OAR : a simple and scalable batch scheduler for clusters and grids
OAR is a batch scheduler that emphasizes simplicity, extensibility, modularity, efficiency, robustness and scalability. It is based on a high level conception that reduces drastically its software complexity. Its internal architecture is built on top of two main components: a generic and scalable tool for the administration of the cluster (launch, nodes administration, ...) and a database as the only way to share information between its internal modules. Completely written in Perl, OAR is also extremely modular and straightforward to extend. Thus, it constitutes a privileged platform to develop and evaluate several scheduling algorithms and new kinds of services.

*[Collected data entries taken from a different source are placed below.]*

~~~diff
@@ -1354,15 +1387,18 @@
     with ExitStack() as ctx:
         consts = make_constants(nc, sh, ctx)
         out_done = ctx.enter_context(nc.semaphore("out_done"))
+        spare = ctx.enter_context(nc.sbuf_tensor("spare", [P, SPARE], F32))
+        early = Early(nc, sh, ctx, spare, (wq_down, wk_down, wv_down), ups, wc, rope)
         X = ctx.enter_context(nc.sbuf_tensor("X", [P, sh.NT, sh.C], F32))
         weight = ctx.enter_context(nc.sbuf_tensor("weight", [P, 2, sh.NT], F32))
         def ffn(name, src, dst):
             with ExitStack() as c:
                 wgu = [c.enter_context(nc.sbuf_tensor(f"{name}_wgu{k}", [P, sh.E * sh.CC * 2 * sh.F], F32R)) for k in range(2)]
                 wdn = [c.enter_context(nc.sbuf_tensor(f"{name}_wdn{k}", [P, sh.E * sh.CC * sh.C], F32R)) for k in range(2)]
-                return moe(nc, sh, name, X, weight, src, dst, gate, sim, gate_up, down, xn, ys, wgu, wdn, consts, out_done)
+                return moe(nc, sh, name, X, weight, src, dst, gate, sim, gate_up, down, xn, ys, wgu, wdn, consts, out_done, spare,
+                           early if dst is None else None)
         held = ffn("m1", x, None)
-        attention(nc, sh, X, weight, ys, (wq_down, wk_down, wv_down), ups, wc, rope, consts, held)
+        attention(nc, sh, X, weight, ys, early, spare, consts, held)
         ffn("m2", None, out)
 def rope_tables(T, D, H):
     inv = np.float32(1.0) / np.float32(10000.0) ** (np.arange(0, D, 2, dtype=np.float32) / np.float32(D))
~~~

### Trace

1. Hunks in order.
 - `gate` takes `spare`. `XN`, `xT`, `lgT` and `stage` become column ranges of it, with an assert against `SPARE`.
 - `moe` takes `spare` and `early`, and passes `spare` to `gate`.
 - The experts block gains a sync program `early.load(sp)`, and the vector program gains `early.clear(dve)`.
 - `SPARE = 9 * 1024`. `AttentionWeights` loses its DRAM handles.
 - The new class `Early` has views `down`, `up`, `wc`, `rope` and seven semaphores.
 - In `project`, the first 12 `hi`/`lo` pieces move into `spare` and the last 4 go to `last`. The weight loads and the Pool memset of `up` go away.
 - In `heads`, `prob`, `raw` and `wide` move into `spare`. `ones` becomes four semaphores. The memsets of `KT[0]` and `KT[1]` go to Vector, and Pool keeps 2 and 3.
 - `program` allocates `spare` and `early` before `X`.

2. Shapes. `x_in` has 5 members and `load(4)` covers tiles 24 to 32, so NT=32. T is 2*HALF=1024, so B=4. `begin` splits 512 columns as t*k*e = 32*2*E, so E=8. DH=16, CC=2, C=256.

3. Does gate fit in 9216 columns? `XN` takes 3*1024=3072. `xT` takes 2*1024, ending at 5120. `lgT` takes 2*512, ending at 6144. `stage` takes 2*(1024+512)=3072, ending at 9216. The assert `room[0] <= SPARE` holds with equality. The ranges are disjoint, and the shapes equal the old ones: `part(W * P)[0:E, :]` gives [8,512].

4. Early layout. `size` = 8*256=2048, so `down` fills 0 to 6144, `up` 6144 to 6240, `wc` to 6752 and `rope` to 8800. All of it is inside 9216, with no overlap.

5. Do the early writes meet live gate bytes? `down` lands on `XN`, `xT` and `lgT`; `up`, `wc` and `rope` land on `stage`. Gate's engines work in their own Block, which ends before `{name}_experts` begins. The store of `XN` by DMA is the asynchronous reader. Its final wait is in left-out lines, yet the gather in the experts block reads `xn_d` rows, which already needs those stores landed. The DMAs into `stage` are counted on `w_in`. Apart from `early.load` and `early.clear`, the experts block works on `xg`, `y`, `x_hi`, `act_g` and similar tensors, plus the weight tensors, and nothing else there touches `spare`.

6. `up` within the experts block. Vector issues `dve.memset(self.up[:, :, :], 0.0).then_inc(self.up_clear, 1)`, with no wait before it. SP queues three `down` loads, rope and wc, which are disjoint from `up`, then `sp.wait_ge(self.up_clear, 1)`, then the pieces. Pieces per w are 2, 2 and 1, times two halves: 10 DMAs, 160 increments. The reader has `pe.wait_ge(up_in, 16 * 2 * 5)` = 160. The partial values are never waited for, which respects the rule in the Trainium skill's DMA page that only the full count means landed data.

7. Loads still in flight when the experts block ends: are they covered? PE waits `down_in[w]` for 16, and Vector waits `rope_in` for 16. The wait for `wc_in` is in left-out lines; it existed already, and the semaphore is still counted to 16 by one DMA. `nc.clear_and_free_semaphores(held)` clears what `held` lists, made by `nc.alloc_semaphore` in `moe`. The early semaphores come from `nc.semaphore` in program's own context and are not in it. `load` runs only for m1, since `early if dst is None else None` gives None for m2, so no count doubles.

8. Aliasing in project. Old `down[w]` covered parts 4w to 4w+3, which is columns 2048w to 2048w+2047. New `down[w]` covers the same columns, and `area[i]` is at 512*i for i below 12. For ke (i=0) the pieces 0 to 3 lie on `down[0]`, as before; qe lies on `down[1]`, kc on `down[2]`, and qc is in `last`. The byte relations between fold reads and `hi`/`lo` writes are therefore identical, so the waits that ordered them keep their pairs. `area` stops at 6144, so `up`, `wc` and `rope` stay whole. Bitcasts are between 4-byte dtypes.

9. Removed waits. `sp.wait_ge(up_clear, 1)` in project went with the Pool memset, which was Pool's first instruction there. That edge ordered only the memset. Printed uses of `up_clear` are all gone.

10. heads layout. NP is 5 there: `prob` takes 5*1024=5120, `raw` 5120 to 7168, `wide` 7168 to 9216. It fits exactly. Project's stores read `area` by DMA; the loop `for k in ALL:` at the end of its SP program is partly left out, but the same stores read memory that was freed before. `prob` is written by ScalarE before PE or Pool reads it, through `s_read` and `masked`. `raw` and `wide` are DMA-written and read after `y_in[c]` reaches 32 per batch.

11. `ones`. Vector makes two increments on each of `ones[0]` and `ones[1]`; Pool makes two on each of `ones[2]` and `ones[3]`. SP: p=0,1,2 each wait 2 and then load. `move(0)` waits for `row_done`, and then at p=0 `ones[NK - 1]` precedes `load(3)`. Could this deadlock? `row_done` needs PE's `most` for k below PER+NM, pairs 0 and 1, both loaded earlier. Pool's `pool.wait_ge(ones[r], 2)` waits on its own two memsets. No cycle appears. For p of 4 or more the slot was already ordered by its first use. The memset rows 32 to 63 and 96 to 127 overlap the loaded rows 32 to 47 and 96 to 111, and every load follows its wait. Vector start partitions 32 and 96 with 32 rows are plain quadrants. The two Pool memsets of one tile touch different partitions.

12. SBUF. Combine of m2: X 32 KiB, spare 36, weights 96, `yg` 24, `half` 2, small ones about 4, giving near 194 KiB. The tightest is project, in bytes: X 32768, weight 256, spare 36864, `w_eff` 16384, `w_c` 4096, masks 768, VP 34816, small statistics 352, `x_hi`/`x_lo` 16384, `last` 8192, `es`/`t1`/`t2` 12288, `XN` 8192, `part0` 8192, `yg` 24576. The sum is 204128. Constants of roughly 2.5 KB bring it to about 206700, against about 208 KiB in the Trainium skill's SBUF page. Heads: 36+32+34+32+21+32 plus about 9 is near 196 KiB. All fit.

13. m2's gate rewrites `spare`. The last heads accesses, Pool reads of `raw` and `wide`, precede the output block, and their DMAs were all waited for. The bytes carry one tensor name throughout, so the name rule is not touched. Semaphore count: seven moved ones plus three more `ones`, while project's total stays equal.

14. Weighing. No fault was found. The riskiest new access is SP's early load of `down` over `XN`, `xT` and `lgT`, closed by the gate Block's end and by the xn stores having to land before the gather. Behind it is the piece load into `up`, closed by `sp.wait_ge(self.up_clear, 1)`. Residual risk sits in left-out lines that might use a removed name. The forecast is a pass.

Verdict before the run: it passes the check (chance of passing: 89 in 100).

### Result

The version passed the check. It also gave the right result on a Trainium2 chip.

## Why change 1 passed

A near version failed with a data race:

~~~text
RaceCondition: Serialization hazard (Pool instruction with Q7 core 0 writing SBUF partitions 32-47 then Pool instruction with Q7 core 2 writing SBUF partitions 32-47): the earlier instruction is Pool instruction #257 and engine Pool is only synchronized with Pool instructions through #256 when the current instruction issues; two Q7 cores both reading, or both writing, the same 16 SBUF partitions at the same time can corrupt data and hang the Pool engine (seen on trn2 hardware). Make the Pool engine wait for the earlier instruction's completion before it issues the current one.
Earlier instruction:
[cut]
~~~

Most known batch schedulers (PBS, LSF, Condor, ...) are of old-fashioned conception, built monolithically, with the purpose of fulfilling most of the exploitation needs. This results in systems of high software complexity (150000 lines of code for OpenPBS), offering a growing number of functions that are, most of the time, not used. In such a context, it becomes hard to control both the robustness and the scalability of the whole system.
The OAR project focuses on robust and highly scalable batch scheduling for clusters and grids. Its main objectives are the validation of grid administration tools such as Taktuk , the development of new paradigms for grid scheduling and the experimentation of various scheduling algorithms and policies.
The grid development of OAR has already started with the integration of best effort jobs whose purpose is to take advantage of idle times of the resources. Managing such jobs requires a support of the whole system from the highest level (the scheduler has to know which tasks can be canceled) down to the lowest level (the execution layer has to be able to cancel awkward jobs). The OAR architecture is perfectly suited to such developments thanks to its highly modular architecture. Moreover, this development is used for the CiGri grid middleware project.
The OAR system can also be viewed as a platform for the experimentation of new scheduling algorithms. Current developments focus on the integration of theoretical batch scheduling results into the system so that they can be validated experimentally.